Amlexanox has been in clinical use for more than 25 years, and the possibility that it might be repurposed for the treatment of obesity or type 2 diabetes mellitus is bound to generate a vast amount of interest. “The specific action of amlexanox is remarkable,” comments Michael I. Goran (Keck School of Medicine, Childhood Obesity Research Center, University of Southern California, Los Angeles, CA, USA), who is not affiliated with the study. “This very targeted approach to reduce inflammation might cause less serious adverse effects compared with blunting a whole arm of the inflammation pathway,” points out Goran, “and could potentially avoid a trade-off between improving metabolic health and the potential adverse effect of immunocompetence that can arise when using general anti-inflammatories to address adipose tissue inflammation.”

Saltiel and his team plan to build on their findings and elucidate the mechanisms underlying IKK-ε and TBK1 activity. “We have some leads on the kinase substrates and are also looking at gene expression patterns over time in mice treated with amlexanox,” says Saltiel. “At the same time, we are planning clinical trials in patients with obesity and type 2 diabetes mellitus and nonalcoholic fatty liver disease, which we hope to start soon.”

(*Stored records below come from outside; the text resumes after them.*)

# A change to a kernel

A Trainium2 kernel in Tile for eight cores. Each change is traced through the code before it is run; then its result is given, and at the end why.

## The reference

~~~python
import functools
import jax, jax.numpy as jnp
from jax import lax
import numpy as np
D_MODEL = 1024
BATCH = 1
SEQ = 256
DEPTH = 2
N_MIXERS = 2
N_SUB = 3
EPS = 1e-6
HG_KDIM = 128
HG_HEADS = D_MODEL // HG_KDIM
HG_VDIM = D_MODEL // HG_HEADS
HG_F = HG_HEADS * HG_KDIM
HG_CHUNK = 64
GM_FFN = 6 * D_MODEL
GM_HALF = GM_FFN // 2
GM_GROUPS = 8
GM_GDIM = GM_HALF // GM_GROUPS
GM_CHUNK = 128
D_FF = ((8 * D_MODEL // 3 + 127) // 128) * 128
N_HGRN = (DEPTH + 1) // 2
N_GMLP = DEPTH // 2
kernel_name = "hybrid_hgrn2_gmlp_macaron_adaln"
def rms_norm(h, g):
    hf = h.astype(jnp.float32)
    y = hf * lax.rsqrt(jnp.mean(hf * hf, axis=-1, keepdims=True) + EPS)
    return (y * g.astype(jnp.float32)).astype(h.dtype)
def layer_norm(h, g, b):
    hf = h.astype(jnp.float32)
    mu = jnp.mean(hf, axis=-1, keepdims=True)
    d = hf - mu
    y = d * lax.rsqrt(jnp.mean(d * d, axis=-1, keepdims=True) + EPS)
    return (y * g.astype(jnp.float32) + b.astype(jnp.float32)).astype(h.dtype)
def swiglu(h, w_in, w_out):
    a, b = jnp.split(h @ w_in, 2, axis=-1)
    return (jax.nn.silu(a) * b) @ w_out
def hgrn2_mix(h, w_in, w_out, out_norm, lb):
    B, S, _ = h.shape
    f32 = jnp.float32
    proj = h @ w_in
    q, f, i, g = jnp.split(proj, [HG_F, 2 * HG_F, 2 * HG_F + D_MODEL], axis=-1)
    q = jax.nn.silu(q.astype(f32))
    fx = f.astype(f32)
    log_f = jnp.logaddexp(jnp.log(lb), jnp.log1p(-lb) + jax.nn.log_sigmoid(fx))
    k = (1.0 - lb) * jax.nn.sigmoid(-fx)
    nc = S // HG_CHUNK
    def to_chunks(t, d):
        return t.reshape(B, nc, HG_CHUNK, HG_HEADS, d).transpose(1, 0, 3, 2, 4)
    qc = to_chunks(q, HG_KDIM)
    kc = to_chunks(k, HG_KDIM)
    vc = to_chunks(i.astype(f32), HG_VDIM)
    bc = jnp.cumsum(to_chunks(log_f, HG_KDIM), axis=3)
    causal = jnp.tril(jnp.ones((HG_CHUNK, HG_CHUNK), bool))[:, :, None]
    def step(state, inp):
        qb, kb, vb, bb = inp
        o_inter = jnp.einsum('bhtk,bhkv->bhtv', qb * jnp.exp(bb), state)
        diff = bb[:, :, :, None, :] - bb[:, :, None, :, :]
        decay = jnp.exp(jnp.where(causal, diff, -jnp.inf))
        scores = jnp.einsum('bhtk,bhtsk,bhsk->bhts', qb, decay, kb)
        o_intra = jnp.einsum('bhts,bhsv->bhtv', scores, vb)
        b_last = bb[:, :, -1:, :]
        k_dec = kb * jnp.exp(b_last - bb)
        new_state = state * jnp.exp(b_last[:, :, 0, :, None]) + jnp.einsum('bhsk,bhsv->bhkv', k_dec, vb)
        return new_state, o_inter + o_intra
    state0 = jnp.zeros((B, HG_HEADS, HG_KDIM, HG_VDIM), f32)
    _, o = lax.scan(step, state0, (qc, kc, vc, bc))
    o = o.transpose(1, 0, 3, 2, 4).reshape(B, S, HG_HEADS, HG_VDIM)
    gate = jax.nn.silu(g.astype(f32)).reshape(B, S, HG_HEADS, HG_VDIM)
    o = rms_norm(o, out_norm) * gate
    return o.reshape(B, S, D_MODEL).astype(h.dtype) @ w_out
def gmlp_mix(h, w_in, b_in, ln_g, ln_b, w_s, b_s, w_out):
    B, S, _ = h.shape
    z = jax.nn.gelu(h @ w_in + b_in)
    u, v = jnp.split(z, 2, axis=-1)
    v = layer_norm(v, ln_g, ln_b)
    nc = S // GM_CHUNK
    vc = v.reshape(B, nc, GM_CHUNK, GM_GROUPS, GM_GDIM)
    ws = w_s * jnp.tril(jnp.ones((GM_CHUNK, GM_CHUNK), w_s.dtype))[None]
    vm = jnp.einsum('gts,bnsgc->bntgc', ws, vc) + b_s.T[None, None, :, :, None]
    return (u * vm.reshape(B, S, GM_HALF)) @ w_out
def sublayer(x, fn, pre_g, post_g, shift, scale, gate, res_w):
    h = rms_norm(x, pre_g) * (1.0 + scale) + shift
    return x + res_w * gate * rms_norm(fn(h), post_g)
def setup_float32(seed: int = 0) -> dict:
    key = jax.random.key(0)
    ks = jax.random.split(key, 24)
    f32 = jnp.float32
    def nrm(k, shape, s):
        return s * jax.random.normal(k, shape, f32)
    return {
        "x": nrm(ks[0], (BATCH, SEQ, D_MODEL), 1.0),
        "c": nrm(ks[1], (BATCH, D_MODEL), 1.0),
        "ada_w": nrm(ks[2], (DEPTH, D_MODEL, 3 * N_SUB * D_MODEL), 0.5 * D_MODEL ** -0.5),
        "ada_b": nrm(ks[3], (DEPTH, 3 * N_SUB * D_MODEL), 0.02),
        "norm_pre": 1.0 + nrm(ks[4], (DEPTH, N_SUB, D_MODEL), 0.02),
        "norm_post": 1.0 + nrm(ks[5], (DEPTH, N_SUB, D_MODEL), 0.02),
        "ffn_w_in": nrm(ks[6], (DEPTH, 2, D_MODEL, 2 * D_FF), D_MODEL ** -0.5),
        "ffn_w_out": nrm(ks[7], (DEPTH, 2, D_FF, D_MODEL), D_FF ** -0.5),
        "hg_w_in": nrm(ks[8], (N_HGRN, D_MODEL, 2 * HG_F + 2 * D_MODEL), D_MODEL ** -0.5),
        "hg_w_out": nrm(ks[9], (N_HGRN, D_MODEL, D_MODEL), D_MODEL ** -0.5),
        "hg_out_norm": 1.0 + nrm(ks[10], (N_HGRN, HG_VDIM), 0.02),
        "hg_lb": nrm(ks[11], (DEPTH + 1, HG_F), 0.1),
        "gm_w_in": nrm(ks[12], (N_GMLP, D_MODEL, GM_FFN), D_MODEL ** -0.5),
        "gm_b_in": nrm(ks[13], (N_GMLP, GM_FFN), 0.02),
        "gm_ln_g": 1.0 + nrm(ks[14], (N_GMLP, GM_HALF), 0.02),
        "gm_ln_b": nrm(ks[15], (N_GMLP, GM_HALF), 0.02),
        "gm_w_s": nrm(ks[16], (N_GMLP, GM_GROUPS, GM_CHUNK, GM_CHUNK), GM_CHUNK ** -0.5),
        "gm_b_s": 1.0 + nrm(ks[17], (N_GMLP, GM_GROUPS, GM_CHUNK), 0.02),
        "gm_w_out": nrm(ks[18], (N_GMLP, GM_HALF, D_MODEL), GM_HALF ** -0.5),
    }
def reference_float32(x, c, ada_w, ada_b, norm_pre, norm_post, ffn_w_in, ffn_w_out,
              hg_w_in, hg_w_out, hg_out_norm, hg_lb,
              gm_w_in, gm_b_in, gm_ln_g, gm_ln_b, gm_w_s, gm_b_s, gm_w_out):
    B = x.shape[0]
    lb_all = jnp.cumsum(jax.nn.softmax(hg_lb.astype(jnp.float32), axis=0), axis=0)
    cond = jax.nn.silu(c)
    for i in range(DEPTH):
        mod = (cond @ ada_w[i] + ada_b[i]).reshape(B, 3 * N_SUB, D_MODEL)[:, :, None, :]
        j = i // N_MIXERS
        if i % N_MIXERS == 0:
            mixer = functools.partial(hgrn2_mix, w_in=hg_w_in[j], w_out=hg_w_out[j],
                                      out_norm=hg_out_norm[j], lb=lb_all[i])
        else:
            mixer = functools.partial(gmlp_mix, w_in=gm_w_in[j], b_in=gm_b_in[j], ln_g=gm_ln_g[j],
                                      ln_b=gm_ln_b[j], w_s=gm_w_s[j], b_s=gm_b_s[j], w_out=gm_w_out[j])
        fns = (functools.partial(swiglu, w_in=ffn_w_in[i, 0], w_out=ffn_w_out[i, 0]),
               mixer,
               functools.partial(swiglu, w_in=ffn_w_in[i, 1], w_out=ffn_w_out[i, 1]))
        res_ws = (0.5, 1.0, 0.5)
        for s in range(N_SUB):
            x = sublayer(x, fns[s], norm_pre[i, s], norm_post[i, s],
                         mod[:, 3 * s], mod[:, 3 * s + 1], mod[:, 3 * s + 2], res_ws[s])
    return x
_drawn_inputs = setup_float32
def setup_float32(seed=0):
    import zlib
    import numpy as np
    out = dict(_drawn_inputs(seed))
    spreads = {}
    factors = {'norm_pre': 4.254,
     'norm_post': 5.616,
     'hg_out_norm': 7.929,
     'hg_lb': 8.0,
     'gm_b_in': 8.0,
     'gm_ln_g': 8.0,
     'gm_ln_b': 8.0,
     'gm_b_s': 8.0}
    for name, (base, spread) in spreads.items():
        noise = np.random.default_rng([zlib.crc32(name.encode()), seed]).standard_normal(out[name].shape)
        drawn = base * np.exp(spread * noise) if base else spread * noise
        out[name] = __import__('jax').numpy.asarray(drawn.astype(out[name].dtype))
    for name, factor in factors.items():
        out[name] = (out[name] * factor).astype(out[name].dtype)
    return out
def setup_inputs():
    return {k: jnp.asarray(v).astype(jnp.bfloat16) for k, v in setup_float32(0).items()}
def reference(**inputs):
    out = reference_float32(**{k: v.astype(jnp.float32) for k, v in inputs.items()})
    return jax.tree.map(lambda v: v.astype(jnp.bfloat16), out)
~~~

The outcome of these human studies will determine the actual impact that the findings by Saltiel and co-workers will have on clinical practice. Given that data on long-term drug effects in large patient populations are lacking, enthusiasm for this old drug's new tricks should be coupled with caution. “As this drug is capable of modulating immune activation, it is critical to determine what unintended consequences treatment could have in the face of pathogen exposure,” concludes Goran.